[Stored data]
————
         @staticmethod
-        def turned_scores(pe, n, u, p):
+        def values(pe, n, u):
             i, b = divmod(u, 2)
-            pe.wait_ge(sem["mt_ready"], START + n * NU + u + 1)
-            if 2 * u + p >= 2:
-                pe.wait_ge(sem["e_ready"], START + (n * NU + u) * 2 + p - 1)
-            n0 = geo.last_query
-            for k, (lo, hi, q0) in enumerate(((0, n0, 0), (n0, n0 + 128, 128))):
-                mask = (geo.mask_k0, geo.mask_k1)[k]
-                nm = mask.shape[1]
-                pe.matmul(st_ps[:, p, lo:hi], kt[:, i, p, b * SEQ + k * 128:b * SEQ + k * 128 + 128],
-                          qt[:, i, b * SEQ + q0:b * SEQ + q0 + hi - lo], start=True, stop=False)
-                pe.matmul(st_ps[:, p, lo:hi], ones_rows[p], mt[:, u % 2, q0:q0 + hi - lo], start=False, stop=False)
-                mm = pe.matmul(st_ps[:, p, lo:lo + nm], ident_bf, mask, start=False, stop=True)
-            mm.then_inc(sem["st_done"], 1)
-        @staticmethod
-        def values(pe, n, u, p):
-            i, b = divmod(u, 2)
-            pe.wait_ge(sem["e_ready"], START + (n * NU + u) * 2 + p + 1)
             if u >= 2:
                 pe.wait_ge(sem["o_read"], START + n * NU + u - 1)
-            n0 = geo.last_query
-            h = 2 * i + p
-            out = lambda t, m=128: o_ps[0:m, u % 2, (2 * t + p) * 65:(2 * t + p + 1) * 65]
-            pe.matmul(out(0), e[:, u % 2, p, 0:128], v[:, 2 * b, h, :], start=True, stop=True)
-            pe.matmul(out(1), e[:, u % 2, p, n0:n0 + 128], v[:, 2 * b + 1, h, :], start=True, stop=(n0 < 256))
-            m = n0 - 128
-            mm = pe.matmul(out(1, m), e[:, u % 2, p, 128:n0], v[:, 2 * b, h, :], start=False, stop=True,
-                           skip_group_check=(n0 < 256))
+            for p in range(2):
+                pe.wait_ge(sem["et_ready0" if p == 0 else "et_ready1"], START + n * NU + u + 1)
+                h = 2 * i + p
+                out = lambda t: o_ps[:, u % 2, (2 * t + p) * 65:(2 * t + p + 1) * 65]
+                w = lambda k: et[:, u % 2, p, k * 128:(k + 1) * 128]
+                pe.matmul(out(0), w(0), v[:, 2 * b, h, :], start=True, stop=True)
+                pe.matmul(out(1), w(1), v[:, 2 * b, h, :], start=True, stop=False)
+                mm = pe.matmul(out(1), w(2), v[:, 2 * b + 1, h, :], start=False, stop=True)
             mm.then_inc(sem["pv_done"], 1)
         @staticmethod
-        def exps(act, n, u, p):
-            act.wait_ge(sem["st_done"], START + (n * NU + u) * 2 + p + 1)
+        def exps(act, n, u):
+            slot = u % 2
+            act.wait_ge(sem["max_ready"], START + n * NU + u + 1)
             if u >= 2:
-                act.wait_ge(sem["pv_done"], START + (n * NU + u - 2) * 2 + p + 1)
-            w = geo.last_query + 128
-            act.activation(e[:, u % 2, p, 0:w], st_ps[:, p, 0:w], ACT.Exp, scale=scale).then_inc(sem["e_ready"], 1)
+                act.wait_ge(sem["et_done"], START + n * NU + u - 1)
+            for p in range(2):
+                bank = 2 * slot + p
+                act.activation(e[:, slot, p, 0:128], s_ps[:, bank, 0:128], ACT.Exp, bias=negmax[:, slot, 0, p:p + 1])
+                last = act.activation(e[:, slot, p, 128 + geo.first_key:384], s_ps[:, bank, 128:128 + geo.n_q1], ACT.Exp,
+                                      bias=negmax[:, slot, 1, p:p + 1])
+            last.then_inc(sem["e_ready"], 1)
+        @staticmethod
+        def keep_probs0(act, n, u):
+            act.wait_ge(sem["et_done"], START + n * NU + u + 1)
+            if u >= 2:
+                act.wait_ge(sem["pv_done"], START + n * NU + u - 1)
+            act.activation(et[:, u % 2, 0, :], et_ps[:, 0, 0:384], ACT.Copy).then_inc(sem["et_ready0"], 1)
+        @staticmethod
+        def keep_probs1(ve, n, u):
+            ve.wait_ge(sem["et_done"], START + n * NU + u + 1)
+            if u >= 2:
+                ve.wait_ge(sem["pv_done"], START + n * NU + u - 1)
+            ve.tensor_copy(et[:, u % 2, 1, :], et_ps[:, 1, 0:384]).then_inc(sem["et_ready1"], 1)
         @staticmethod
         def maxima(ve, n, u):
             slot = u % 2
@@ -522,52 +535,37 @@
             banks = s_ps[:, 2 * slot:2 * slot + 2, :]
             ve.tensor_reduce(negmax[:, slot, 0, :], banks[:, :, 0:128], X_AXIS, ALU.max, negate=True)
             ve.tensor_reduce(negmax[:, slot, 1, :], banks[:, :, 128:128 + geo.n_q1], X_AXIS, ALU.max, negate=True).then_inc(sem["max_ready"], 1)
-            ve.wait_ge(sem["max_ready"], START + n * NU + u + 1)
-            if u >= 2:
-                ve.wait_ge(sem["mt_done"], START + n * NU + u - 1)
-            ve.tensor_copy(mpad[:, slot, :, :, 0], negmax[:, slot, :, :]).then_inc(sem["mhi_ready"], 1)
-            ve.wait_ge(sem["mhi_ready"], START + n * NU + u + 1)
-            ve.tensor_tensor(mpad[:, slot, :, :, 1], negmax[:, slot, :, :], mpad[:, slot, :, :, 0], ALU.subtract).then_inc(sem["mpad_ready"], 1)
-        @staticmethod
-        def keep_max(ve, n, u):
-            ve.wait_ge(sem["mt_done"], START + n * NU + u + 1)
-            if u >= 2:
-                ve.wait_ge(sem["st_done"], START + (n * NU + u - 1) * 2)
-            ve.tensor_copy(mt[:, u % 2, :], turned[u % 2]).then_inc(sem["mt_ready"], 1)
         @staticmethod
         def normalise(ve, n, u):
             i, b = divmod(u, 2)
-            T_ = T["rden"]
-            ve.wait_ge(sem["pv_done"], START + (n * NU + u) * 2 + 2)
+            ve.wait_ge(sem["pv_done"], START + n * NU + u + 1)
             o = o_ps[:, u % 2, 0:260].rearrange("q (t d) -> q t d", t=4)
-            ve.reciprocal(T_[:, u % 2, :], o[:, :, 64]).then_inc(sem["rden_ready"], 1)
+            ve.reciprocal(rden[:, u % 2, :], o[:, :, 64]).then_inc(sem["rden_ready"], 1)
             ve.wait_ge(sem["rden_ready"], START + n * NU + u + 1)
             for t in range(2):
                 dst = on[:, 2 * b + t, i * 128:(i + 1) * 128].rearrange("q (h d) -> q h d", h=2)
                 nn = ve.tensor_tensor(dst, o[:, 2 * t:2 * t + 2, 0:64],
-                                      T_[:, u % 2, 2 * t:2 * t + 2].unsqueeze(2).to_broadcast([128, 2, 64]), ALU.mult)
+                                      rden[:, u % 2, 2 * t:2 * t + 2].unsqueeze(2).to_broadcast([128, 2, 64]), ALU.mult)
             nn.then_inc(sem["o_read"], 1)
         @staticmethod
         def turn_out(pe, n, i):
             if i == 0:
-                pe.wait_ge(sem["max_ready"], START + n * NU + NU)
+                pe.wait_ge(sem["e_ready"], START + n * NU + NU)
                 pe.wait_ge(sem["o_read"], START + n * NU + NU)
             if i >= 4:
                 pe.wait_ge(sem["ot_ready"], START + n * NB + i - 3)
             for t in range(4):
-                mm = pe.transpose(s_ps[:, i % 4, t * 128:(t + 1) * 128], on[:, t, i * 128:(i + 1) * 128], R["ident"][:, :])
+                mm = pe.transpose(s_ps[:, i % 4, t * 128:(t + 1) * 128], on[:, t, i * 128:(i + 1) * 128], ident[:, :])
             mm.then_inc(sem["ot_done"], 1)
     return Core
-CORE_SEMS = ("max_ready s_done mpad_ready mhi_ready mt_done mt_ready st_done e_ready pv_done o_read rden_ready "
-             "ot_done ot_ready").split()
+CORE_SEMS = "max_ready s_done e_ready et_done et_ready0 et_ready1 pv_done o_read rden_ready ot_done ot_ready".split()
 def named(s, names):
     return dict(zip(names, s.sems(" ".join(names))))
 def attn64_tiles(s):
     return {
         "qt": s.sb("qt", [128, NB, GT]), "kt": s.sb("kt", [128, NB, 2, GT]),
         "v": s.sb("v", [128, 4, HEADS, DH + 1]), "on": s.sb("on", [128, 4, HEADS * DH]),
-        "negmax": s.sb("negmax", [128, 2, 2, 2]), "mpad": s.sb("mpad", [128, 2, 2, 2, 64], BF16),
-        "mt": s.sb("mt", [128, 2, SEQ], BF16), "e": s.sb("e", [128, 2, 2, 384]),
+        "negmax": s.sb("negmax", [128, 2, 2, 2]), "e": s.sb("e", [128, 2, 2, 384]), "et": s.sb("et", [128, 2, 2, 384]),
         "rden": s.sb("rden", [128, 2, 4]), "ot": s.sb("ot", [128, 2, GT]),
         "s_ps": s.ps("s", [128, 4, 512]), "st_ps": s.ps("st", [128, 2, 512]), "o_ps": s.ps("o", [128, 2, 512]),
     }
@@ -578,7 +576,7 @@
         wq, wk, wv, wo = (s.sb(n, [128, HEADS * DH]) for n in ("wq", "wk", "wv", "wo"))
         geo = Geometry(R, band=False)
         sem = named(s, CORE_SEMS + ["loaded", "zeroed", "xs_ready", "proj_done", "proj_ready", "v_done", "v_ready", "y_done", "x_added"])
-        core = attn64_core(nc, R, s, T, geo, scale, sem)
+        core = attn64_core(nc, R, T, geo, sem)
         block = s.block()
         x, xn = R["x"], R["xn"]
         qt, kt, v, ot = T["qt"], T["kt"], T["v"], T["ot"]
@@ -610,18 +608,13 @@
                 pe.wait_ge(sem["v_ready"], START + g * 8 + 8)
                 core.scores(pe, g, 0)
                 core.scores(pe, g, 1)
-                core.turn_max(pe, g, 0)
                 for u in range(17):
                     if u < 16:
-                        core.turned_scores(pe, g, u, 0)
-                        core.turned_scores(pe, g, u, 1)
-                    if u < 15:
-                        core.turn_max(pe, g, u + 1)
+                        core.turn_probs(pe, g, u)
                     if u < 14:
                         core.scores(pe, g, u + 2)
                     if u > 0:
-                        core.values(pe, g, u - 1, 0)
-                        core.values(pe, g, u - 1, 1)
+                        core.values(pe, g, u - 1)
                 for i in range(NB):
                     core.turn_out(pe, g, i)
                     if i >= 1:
————
• What needs to be done: Find each line in the data above with the word "reciprocal", then copy it.

• Your solution:
-            ve.reciprocal(T_[:, u % 2, :], o[:, :, 64]).then_inc(sem["rden_ready"], 1)
+            ve.reciprocal(rden[:, u % 2, :], o[:, :, 64]).then_inc(sem["rden_ready"], 1)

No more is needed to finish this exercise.